Caisse-Backed Avison Young to Buy European Real Estate Company

(Bloomberg) -- Avison Young Canada Inc. will use a new, C$250 million ($190 million) investment by a big Canadian pension fund to recruit talent and make global acquisitions, including the purchase of a European real estate services company, Chief Executive Officer Mark Rose said.

The Toronto-based firm announced Monday that Caisse de Depot et Placement du Quebec, Canada’s second-largest pension fund manager, had made a preferred-equity investment in Avison Young. Caisse will be entitled to designate three members of the company’s nine-member board of directors.

The investment will produce “significant activity” in the coming years, Rose said in a phone interview on Tuesday. That includes the European acquisition, likely to be announced by the end of the month, and an expansion of Avison Young’s presence in major European and Asian markets such as Paris, Madrid, Dublin, Singapore, Hong Kong and Tokyo, he said. He declined to give the European company’s name or the size of the deal.

The commercial real estate services company’s growth strategy has been to attract the best industry leaders and take operations global, Rose said. The company has increased its revenue about 15-fold over the past decade, from about C$40 million to more than C$650 million, he said, and the additional capital will help it take its revenue into the billions. Cushman & Wakefield Inc. is among its main competitors.

“The focus for us is going to be innovating at light speed on the tech front,” Rose said, citing investment in artificial intelligence-based technology. “The tech for real estate led by AI isn’t here today.
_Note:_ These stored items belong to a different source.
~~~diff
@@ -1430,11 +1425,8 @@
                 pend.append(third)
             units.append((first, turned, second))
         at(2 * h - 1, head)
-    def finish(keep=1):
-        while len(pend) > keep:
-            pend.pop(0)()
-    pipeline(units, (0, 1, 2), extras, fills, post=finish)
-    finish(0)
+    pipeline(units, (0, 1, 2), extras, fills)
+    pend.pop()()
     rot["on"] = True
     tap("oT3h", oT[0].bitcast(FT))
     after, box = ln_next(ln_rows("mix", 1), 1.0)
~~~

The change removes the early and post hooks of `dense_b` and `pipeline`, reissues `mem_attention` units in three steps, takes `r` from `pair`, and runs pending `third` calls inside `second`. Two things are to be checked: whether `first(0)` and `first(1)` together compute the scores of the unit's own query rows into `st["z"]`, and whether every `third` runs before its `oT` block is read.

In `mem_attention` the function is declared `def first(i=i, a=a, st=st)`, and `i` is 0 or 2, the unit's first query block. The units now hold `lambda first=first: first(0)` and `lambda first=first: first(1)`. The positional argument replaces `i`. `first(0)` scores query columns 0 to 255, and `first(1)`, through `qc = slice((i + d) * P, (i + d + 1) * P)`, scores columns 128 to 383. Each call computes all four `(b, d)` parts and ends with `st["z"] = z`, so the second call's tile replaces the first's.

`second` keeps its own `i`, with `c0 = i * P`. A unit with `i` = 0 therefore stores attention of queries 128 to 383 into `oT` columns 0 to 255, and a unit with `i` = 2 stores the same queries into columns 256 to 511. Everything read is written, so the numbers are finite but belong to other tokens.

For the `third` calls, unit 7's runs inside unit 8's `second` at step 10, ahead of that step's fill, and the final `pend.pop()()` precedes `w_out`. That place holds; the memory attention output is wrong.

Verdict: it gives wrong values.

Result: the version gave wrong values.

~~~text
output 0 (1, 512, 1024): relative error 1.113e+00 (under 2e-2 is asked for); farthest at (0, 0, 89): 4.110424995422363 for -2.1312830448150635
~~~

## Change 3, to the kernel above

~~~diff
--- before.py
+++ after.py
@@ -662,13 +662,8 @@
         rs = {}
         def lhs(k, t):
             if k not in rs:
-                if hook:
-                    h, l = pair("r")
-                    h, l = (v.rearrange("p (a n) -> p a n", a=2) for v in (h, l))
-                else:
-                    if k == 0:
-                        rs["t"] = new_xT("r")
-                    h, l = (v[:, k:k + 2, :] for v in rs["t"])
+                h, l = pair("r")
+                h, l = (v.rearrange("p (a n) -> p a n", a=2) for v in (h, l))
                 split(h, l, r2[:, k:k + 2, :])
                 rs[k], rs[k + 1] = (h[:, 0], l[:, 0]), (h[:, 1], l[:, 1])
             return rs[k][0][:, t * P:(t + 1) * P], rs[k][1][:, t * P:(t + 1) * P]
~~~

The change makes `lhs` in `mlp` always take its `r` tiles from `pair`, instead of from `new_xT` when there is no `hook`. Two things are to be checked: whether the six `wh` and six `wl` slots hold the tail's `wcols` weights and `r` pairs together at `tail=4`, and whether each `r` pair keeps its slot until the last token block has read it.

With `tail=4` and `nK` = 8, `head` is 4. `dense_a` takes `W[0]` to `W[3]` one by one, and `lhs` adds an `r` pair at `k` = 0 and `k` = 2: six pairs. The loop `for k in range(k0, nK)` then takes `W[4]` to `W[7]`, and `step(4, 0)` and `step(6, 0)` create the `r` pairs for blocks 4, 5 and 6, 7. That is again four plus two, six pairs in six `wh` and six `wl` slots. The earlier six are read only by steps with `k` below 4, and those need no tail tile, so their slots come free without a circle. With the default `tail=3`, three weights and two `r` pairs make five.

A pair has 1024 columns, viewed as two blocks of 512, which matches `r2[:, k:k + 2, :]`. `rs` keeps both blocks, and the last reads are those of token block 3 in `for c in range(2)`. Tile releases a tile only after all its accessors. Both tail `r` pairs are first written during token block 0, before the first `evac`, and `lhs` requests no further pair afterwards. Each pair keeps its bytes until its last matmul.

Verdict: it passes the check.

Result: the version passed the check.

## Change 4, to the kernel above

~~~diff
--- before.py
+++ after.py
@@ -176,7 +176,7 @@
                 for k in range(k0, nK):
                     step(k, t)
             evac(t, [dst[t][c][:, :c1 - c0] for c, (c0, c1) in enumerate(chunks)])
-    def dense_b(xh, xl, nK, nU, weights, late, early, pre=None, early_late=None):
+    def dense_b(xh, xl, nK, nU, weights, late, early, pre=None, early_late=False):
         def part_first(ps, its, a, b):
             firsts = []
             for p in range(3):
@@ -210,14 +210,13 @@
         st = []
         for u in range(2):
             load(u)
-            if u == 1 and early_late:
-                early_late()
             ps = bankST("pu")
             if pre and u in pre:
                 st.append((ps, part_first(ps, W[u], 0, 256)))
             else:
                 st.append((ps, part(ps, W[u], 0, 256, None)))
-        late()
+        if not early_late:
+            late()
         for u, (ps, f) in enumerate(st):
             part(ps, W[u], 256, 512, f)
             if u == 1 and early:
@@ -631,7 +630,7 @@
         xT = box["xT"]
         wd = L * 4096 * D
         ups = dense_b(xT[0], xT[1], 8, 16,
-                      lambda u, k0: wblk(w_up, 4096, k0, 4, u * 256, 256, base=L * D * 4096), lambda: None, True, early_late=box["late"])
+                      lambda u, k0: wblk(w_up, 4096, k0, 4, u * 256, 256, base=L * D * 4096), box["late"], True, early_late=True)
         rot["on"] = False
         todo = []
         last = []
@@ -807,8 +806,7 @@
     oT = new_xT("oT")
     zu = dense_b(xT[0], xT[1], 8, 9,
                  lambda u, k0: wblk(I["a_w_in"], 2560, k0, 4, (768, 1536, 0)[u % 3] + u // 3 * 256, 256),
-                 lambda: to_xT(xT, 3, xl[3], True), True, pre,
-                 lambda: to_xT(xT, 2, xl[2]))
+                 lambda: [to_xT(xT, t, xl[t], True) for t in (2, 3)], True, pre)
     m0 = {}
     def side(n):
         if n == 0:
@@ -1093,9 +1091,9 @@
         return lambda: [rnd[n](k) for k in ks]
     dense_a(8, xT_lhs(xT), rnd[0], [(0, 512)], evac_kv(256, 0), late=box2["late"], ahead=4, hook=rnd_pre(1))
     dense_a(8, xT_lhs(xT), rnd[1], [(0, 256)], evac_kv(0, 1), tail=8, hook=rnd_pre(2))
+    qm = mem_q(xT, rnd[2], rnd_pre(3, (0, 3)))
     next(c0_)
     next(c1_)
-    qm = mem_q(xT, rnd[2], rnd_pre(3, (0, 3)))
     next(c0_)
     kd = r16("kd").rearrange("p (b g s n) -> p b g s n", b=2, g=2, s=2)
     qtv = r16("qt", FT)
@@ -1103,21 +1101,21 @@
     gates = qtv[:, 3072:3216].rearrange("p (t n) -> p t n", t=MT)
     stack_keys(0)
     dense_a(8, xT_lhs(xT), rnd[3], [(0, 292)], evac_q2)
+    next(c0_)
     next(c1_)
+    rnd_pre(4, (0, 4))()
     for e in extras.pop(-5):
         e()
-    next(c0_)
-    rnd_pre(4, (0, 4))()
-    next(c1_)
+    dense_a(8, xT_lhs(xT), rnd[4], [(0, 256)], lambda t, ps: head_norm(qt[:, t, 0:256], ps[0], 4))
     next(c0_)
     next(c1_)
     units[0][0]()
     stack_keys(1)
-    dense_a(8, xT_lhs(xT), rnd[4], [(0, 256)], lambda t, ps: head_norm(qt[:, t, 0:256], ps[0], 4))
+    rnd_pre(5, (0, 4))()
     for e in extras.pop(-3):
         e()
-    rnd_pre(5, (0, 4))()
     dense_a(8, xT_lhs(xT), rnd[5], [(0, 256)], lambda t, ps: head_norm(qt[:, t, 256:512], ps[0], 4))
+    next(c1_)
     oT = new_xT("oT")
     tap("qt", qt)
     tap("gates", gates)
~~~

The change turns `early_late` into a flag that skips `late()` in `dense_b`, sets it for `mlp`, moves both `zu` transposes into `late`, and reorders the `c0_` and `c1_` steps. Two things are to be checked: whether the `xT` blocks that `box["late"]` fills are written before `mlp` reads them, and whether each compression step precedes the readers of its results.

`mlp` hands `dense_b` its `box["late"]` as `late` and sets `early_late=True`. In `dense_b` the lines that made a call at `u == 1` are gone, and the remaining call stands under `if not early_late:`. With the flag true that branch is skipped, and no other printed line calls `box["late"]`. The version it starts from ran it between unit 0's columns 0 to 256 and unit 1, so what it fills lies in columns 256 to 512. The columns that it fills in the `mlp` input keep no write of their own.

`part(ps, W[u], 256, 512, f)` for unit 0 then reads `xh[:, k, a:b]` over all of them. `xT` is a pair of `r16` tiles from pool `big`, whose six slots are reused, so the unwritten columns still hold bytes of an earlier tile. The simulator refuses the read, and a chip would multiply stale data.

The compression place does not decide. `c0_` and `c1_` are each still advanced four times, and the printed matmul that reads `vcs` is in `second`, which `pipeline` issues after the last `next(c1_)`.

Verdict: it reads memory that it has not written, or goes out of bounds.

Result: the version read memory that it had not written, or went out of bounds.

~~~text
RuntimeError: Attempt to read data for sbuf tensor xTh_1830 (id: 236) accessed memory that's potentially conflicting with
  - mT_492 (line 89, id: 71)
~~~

I fully expect it’s going to be here in 2021.”

Avison Young will also expand its investments in the Canadian market, as demand remains higher than supply in markets like Vancouver and Toronto amid job growth and strong investment, he said.

“Canada really has been the country that focuses on the credit and covenants of tenants probably better than any country out there, so real returns on a risk-adjusted basis are really fantastic in Canada, and that’s what invites global investment here,” Rose said.

A small portion of the Caisse investment will be used to buy back shares held by Avison Young’s current private equity partner, Parallel49 Equity, and from other nonmanagement founders and former principals, Rose said. Following the transaction, the current principals will own 100 percent of the company’s common shares.